南青山エッセンス「年月を経て3種の珍味にありついたぞ」

 またしてもサントリーホールのコンサートの後のディナーで訪問した。ラストオーダーが22:00というのも嬉しい。 
 個室を初めて利用したので,何かと気が楽ではあったが,まるで隠し部屋に4人が潜むというのが相応しい大きさで少し落胆した。中華の個室というものは,広くて真ん中に大きな丸いテーブルが鎮座しているものと、昭和の人間は刷り込まれているが,思えば最近はテーブルにナイフフォークで銘々に取り分けられて提供されるフレンチスタイルは珍しいことではなくなっている。丸い真ん中が廻るテーブルなど今や中華街にでも行かないとお目にかかれないかもしれない。私の経験ではフレンチスタイルの最初は青山のダイニーズテーブルであったように思う。隠れ家的な地下の暗めの照明でインテリア,カトラリーがオシャレで新しもの好きな洒落者達に人気であった。おそらく伝説のイタリアン、飯倉のキャンティの中華版であったと思われるが、特段味が優れていたわけでもないので,フレンチスタイルが当たり前になった今はどうなったんだろうな。あの根津美術館前の通りもすっかり様変わりしてしまい、昔からあるのはブルーノートくらいではなかろうか。イタリアンモダン家具のB&Bやジルサンダーの旗艦店があったことを懐かしむのは歳をとった証かもしれないな。
 さて料理であるが,フカヒレ姿煮、あわび、ツバメの巣の文言の誘惑に負けて高い方のコースを奢ってみた。飲み物は,アルコール制限のある身ではビールを飲むことが増えたが、良い店には最近は一般には手に入らない特別なビールが置いてあることが多い。麦芽に拘った無濾過の生ビール、所謂ホワイトビールが流行ってきた.和食にも洋食にもどんな料理でも食中酒として合うビールが作られるようになったというわけで、これはビール好きには嬉しいことでありますね。先には鮨屋、和食屋でインディーズ系のロココビールを経験し、柑橘系の香りがして喉越しもスッキリととても気に入ったものだ。エッセンスにはサッポロの白穂の香があり、これもとても良かった。すかさず2杯空けて,次は迷った末にグラスの紹興酒にした.アルコールは種類を問わず3杯までと主治医に内緒で勝手に決めているからである。

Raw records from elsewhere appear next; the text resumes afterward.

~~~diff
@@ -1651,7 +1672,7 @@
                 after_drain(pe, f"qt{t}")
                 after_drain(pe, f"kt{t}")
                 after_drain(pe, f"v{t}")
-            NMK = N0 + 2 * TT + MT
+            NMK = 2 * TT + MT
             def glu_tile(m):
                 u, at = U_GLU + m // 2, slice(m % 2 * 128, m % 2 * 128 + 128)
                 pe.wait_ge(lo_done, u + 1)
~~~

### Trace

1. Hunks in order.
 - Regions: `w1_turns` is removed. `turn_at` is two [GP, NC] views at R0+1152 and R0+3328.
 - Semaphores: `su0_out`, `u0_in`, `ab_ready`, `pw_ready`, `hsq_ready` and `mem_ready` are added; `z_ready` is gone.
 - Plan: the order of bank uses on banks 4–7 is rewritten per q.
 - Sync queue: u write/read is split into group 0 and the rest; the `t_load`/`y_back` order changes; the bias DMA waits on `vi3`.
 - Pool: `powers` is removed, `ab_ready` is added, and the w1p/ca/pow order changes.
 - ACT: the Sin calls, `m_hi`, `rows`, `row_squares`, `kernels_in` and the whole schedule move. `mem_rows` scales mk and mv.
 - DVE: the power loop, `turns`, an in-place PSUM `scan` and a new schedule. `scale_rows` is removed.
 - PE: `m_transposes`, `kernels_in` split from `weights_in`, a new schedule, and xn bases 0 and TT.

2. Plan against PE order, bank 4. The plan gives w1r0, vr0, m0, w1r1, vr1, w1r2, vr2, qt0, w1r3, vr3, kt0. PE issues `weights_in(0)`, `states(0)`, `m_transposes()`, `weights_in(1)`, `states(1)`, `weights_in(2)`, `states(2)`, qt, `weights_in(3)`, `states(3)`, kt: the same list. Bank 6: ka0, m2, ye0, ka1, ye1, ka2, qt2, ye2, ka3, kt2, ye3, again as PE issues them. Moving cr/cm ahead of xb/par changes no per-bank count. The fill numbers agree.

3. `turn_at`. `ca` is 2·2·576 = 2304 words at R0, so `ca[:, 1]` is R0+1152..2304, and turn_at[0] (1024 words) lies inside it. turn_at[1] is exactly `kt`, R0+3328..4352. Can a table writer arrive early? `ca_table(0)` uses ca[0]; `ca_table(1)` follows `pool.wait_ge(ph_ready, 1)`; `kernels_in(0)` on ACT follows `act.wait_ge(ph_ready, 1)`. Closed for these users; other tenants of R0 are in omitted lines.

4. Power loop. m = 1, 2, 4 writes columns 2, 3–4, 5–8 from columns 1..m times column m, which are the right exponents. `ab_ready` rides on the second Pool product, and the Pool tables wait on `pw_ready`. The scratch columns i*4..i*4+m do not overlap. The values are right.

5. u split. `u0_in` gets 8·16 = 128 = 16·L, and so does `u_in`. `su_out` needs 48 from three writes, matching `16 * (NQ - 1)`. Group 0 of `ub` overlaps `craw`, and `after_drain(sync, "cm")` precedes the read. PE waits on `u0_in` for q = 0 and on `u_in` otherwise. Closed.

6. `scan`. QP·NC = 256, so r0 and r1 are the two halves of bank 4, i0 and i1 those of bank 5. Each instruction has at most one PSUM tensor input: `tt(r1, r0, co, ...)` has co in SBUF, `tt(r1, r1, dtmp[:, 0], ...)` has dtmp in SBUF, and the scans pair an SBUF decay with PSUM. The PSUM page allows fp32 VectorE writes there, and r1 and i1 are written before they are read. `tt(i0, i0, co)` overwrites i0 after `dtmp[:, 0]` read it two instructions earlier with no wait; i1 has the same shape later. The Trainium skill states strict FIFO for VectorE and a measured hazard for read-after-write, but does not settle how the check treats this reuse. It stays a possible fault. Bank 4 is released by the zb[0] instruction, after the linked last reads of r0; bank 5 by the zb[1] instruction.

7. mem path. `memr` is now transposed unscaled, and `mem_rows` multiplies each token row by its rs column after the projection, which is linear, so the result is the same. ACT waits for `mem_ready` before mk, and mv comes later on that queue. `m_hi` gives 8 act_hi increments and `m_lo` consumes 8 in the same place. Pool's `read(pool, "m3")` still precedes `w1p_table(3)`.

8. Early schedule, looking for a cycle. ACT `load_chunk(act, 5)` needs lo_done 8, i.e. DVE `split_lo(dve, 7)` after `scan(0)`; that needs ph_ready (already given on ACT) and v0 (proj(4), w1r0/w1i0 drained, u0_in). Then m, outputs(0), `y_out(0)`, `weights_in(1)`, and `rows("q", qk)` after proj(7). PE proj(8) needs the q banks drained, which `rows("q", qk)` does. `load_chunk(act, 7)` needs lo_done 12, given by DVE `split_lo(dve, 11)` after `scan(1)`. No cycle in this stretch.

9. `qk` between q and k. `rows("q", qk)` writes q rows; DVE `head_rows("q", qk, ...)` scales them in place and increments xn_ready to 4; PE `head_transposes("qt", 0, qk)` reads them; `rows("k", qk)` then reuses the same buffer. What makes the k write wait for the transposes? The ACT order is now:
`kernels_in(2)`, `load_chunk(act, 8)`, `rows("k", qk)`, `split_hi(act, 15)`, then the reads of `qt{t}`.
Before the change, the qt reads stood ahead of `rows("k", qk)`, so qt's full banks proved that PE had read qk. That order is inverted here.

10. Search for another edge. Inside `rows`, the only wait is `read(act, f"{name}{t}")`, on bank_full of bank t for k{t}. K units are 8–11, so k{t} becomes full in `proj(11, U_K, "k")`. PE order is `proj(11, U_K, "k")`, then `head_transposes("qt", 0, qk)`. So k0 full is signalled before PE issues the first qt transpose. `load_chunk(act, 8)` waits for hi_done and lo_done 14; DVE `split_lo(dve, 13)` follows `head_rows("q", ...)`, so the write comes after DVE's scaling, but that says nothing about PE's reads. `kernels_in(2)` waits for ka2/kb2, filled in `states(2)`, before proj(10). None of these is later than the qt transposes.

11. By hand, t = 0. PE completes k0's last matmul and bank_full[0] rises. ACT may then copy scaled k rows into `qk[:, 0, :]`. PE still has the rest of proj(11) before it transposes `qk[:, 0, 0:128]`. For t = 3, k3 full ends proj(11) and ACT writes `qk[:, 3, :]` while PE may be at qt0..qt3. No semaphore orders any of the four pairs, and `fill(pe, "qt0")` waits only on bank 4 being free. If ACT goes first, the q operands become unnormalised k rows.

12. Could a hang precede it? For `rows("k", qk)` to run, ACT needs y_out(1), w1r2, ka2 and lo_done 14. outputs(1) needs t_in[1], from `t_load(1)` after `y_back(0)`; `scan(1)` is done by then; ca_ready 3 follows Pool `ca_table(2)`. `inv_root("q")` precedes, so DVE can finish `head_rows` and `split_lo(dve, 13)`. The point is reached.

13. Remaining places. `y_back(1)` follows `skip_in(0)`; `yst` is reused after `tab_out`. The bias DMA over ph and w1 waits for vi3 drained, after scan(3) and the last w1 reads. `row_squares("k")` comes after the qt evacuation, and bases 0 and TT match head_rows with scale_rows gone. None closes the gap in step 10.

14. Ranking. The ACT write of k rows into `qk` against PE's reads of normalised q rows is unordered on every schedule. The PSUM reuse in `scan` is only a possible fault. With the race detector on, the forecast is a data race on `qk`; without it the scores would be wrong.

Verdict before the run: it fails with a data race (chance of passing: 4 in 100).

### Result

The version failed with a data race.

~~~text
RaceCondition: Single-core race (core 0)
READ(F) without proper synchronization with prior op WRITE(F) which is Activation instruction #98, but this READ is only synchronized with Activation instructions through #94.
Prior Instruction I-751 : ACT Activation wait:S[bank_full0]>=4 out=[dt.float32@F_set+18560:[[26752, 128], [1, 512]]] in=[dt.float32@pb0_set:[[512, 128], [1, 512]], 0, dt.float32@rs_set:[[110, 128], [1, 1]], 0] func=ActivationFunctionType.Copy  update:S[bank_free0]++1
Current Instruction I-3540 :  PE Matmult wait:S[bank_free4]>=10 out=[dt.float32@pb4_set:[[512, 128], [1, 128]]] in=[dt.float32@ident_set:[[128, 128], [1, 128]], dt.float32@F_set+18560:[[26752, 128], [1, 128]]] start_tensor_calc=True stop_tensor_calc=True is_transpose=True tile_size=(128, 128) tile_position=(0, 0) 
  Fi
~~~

 アミューズは牛筋の煮込みであったが,これにはバゲットがよく合うもので、森下の居酒屋山利喜では昔から置いてあったが,さすがにエッセンスには置いてなかった。前菜はいつものようにクラゲ,シャコ、タコ,サーモンなど凝ったものが六種で、これらは廻るテーブルのミニサイズのお皿に乗せられていた。フカヒレは金華ハムの上湯スープでとても上品なコクのある味わいは流石で,魚料理は甘鯛のポアレで麹町のビストロ、オープロバンソーのによく似ているが,焼津サスエ前田の魚だから特別にうまく感じた。ツバメの巣のスープの燕の巣は衣笠ダケとズワイガニに埋もれて確認出来ないほどであったが、同伴者の皿に運良く個体を確認出来たので半分っこした.実に台湾でタピオカと一緒のデザートで食べて以来,10年ぶり以上の僥倖であった。薬膳スープは朝鮮人参の恩恵か,飲む先から身体が熱ってきた。鮑は蒸し鮑の万願寺のピリ辛味で、これは正直アワビが惜しいと思った.肉料理はブランド牛の足利マール牛との説明を受けたが、ワインの葡萄の香りまではわからなかったが,もも肉にしては柔らかいのは焼き方が上手いのだろうが,このまんまステーキを中華というのは,僅かにソースの違いだけだろうな。食事は舞茸ご飯に麻婆豆腐で,これがベストマッチ。デザートは3種で,ココナッツ饅頭が変わらず美味い。
 料理のジャンルが,どんどんボーダーレスになって来ているが,カテゴリーにこだわる方が寧ろおかしいというものだだろう。森羅万象何事も不確定でスペクトラム状であることは量子論が教えるところでもあるし、われわれは何も考えずに、コンサートの余韻に任せて,ただ美味い美味いと食べるのが正解のようだった。